Prevention, Treatment, and interventions
The key to the prevention of nutritional anemia is the consumption of food that contains the right amount of iron. Beef, liver, organ meat, legumes, and leafy vegetables are good sources of iron. Fruits and vegetables are also important in availing the nutrients that are involved in the intestinal absorption of iron. Fortification of meals is fundamental in preventing iron deficiency. A study to determine the outcomes of double fortification of salt with iron and iodine showed that this intervention greatly reduces the rate of IDA in the population (Larson et al., 2021). This means that the addition of iron to food in recommended doses can help prevent IDA especially among people prone to this disease.

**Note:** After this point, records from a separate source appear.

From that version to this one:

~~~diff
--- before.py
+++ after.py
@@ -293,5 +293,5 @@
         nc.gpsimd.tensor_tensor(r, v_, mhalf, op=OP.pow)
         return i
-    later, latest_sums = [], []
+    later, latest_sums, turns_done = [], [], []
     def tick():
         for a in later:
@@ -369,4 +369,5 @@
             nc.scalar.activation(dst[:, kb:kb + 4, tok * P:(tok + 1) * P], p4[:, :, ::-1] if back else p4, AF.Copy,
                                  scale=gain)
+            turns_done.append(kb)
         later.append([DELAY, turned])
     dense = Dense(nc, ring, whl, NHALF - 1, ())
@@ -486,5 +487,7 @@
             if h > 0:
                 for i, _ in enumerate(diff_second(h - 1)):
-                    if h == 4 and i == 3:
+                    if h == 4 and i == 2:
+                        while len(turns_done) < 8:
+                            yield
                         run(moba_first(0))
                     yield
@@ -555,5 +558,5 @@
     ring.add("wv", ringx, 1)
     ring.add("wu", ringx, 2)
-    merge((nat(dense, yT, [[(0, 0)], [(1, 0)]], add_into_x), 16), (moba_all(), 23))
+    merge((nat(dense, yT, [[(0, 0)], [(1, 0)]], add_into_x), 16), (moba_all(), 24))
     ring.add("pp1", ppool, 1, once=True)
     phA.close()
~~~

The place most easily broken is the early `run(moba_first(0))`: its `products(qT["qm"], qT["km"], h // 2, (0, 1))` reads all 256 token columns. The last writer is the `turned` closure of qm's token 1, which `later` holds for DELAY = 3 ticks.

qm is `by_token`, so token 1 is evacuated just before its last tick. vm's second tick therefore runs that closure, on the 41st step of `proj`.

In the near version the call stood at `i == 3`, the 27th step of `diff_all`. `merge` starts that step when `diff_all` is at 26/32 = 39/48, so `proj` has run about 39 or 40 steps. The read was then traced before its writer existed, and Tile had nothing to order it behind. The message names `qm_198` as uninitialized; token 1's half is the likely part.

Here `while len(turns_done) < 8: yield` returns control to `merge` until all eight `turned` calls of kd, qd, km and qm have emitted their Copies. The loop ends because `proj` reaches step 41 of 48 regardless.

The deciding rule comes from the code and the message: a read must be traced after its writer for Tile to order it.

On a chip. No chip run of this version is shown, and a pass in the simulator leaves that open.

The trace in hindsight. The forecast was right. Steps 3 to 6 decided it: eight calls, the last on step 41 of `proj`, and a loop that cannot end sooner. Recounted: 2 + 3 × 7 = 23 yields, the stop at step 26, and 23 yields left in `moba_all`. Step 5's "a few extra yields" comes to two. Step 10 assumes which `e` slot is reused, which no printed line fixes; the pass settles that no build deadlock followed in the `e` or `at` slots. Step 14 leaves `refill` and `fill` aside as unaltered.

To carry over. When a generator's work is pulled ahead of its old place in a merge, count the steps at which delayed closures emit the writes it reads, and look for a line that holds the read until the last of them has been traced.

Fortification and supplementation form the mainstay of treatment of iron deficiency. When the patient is diagnosed with iron-deficiency anemia, the intervention depends on the severity of the disease. In severe cases, blood transfusion is conducted to restore the hemodynamic function. In mild cases, the patient is offered hematinic drugs that contain iron. The patient is then advised to take foods that are fortified with iron to ensure rapid restoration of iron stores in the body. Other interventions for addressing iron deficiency are conducted on a macro level.

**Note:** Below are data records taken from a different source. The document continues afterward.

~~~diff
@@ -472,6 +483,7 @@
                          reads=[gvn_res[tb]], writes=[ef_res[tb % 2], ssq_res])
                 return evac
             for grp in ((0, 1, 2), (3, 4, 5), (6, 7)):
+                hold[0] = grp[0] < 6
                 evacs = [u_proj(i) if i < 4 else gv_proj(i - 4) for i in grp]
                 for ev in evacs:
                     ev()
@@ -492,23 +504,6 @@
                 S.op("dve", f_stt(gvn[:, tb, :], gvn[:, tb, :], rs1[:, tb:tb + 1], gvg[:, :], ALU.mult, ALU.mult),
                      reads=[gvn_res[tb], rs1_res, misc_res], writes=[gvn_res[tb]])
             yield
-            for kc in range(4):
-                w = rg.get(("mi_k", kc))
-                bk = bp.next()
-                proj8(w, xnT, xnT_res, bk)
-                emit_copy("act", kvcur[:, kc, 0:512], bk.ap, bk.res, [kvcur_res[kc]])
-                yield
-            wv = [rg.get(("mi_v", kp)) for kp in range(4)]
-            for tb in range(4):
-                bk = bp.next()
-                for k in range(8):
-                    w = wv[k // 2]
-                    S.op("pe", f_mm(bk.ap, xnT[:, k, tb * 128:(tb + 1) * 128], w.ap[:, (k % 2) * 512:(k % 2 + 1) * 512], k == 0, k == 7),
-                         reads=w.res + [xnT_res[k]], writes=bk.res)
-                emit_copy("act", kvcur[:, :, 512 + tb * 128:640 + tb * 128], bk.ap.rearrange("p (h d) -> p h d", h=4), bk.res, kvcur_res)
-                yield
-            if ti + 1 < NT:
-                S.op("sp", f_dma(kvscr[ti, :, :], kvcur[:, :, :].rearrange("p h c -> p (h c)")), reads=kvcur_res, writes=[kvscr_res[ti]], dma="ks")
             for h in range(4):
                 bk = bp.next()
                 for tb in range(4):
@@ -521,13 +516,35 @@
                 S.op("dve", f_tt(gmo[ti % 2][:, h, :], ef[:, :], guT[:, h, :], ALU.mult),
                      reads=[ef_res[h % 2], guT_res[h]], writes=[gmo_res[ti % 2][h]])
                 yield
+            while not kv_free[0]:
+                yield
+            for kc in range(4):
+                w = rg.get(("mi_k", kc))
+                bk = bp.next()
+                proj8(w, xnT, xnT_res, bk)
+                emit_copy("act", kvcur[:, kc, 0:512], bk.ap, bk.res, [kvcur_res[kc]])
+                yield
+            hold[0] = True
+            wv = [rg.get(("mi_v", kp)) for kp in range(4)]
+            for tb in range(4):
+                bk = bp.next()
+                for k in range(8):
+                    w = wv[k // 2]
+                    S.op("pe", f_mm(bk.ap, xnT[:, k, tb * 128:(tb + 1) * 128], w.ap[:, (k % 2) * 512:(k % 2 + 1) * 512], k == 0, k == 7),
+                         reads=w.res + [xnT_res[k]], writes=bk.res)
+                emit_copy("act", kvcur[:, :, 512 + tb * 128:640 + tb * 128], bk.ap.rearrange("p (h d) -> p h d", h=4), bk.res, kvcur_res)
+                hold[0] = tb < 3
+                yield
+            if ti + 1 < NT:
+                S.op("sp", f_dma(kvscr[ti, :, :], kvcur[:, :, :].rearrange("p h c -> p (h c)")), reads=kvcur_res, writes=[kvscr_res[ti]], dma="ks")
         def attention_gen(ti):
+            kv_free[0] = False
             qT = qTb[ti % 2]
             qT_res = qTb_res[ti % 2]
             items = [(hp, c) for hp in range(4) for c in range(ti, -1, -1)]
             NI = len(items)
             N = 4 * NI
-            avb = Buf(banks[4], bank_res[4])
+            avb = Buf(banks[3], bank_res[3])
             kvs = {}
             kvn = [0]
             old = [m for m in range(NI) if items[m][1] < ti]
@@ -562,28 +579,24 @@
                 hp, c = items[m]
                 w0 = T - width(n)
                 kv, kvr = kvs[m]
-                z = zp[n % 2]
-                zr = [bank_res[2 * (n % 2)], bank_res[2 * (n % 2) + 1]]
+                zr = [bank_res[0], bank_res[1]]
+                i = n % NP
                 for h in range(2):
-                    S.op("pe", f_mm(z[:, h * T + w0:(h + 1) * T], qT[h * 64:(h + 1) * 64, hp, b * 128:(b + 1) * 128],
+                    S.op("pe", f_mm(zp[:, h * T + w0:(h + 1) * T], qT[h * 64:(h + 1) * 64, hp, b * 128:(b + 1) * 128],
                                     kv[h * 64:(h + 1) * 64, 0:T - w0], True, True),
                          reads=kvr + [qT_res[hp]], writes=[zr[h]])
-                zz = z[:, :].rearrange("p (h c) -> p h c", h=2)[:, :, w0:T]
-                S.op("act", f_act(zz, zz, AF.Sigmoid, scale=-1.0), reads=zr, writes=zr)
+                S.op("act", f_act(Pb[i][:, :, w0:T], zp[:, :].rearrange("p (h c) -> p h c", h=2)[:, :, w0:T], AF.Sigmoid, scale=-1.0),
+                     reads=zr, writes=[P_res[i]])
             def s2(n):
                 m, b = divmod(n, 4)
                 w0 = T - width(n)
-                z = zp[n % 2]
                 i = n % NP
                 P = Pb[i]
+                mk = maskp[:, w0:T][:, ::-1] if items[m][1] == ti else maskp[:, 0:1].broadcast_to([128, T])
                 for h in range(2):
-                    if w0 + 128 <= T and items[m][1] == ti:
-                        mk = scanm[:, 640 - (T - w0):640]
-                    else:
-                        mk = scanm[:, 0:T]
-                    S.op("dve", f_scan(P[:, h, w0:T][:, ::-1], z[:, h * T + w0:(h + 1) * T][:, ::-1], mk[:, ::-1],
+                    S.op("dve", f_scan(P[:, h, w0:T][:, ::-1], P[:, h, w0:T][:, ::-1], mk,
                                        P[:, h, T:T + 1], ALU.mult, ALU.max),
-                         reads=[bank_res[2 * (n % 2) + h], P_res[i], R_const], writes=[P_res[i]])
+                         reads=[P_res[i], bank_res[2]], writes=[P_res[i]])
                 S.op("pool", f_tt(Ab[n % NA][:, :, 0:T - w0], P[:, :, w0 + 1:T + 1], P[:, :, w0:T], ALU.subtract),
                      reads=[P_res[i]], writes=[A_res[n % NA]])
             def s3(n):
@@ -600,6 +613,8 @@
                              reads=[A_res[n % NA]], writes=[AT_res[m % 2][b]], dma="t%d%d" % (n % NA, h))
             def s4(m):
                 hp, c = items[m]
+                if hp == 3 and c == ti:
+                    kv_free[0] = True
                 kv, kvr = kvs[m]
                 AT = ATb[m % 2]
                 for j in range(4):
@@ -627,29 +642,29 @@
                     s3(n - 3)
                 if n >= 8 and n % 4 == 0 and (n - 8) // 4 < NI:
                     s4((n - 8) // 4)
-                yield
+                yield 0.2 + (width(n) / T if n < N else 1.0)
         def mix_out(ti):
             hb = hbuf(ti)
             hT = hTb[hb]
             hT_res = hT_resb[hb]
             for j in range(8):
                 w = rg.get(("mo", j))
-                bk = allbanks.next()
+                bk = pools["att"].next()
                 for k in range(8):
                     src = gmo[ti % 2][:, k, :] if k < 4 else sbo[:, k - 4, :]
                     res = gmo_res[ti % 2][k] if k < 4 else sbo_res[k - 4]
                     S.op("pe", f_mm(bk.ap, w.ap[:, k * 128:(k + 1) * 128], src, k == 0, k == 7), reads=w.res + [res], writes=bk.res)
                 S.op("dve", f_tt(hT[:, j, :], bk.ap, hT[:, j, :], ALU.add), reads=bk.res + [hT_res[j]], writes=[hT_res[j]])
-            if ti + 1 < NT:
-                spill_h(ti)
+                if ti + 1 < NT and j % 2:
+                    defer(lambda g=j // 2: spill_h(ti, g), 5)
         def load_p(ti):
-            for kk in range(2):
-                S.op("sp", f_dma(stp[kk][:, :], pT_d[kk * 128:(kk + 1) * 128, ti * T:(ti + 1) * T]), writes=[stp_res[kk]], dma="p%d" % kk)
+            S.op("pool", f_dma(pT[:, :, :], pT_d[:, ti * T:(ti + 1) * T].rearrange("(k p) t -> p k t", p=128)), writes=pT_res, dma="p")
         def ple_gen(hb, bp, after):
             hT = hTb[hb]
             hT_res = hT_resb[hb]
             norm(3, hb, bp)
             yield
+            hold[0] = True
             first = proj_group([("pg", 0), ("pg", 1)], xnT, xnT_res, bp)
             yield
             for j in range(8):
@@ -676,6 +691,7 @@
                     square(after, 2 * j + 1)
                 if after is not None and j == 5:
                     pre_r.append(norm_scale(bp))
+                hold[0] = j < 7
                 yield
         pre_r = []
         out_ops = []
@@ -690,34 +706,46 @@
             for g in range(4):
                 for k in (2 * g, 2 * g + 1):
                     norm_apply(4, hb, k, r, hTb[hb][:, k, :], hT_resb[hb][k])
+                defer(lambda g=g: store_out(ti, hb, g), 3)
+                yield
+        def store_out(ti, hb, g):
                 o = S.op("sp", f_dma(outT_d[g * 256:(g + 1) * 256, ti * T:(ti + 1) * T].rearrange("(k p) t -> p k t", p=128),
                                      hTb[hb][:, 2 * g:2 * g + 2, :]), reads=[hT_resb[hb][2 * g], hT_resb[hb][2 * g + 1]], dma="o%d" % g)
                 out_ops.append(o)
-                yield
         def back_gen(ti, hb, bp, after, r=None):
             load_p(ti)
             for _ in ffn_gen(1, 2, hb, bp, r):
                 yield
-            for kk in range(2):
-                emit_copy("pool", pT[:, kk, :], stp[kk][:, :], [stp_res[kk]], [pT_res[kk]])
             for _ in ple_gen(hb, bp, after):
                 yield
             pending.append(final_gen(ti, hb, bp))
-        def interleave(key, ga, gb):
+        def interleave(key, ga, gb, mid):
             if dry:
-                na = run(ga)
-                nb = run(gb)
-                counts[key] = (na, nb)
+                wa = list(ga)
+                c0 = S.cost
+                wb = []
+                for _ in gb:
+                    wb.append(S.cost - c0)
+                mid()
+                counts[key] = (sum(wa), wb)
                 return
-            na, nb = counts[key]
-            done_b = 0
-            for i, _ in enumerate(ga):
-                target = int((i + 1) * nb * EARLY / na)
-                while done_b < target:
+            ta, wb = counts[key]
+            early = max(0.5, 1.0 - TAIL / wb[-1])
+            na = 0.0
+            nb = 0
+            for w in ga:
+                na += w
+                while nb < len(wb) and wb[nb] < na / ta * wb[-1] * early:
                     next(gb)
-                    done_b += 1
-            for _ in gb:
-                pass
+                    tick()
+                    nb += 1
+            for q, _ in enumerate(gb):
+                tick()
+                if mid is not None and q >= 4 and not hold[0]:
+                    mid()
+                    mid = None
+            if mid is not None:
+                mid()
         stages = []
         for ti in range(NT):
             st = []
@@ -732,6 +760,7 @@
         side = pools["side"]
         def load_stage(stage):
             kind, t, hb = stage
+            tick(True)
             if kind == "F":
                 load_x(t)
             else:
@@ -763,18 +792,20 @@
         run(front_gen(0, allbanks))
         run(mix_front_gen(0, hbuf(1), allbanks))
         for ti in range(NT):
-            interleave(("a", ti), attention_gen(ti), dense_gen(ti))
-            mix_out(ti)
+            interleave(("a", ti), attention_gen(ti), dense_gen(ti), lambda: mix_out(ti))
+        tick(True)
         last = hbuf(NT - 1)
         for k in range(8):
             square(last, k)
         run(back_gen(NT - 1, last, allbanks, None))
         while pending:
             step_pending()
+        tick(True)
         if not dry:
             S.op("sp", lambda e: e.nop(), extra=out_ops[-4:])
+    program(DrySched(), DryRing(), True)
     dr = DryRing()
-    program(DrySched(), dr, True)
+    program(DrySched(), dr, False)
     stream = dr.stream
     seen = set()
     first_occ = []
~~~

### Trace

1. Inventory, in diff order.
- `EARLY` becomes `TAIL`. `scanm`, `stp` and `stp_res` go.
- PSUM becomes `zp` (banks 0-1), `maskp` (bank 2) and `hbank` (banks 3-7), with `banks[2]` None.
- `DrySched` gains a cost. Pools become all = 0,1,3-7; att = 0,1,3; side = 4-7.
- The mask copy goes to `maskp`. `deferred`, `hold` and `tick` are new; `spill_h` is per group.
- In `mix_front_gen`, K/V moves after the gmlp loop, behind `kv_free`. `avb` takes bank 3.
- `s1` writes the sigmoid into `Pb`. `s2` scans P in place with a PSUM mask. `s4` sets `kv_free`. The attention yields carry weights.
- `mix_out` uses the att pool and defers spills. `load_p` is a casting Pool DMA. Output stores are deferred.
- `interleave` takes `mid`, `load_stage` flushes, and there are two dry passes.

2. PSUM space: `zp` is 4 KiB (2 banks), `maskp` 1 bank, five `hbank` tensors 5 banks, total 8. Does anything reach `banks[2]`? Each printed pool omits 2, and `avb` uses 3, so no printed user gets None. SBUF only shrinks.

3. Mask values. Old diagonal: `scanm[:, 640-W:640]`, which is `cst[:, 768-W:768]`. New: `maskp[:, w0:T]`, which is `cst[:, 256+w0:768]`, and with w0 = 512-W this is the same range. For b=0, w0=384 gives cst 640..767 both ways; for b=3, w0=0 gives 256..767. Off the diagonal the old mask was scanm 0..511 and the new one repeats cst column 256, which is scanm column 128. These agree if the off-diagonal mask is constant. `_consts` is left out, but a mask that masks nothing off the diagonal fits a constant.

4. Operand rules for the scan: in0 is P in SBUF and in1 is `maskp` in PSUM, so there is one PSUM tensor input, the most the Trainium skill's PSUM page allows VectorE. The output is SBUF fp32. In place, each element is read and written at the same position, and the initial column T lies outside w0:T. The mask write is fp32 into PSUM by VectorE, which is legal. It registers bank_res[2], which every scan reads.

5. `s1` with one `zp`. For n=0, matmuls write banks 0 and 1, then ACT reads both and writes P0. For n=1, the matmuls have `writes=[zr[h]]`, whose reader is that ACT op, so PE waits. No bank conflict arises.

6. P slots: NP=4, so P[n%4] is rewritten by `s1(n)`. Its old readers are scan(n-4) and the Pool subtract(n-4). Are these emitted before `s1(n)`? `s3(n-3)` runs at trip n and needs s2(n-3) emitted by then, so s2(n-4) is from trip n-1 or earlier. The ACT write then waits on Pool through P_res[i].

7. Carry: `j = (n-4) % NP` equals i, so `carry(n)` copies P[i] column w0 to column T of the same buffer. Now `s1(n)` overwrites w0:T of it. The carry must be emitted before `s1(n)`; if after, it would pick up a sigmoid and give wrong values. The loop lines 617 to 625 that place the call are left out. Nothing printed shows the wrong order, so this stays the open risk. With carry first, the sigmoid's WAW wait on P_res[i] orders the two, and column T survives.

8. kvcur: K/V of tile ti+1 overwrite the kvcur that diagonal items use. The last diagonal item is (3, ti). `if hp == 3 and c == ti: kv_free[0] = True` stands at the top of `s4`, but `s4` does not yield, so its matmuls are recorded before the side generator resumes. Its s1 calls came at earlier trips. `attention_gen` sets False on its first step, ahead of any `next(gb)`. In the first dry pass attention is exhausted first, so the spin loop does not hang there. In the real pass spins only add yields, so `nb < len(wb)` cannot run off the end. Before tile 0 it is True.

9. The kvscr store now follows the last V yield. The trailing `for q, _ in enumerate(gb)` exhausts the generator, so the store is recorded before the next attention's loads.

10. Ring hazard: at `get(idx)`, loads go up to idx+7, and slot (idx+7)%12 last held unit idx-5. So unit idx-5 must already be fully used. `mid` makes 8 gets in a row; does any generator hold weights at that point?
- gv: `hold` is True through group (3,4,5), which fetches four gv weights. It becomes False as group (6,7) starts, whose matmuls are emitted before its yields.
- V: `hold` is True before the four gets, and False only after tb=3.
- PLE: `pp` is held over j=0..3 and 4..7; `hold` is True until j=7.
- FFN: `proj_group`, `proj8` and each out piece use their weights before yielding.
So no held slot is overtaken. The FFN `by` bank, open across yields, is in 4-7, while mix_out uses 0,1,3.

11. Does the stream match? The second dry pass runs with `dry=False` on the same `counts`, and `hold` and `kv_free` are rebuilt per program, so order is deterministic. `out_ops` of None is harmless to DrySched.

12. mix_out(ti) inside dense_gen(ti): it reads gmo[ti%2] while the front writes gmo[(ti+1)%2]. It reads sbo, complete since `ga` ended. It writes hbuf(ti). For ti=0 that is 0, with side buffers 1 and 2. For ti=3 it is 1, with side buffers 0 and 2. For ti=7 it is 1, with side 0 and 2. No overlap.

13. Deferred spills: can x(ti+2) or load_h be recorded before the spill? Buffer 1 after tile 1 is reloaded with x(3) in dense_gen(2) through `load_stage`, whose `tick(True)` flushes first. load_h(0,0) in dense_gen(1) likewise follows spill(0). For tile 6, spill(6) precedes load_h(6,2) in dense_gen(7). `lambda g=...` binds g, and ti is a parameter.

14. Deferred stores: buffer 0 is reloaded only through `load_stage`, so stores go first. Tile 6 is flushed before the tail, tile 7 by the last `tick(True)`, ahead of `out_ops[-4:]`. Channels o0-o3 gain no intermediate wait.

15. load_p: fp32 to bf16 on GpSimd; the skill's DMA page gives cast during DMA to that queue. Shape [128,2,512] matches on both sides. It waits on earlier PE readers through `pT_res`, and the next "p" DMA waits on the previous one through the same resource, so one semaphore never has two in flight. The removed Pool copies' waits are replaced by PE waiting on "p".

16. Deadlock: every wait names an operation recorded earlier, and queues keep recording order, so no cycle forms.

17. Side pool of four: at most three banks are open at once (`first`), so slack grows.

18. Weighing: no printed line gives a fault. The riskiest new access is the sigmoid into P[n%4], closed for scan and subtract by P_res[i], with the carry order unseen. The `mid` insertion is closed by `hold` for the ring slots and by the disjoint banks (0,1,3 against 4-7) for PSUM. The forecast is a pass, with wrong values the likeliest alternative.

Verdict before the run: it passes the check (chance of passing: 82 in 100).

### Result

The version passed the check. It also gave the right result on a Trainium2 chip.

For example, the creation of awareness among the public is important to educate people on the causes, dangers, and prevention of IDA. These interventions are possible through the collaborative efforts of concerned parties like dieticians, nutritionists, public health officers, governments, and non-governmental organizations. In low-income countries, the intervention should focus on the elimination of dietary habits that predispose children to iron deficiency (Mantadakis, Chatzimichael, & Zikidou, 2020). In high-income countries, IDA in children stems from poor post-natal practices like the exclusive feeding of infants with cow milk (Mantadakis, Chatzimichael, & Zikidou, 2020). Therefore, educating mothers on correct feeding practices goes a long way in addressing IDA in children. Other targeted program include the distribution of relief food to vulnerable population and introducing indiscriminate supplementation of iron to pregnant women.
Conclusion
Iron-deficiency anemia is the commonest cause of low hemoglobin among all patient profiles. While derangement in the physiological state has a role to play in the onset of this disease, poor dietary habit reduces the intake of iron, a critical component in the formation of blood. Food fortification, iron supplementation, and awareness creation are some of the interventions to address the problem at both individual and community level. However, it is imperative to create policies that ensure that IDA does not cause public health problems. Such policies include legislations that ensure equitable access to food for all people. Additionally, establishing nationwide multifaceted programs will create a method of identifying, preventing, and treating nutritional deficiencies like IDA.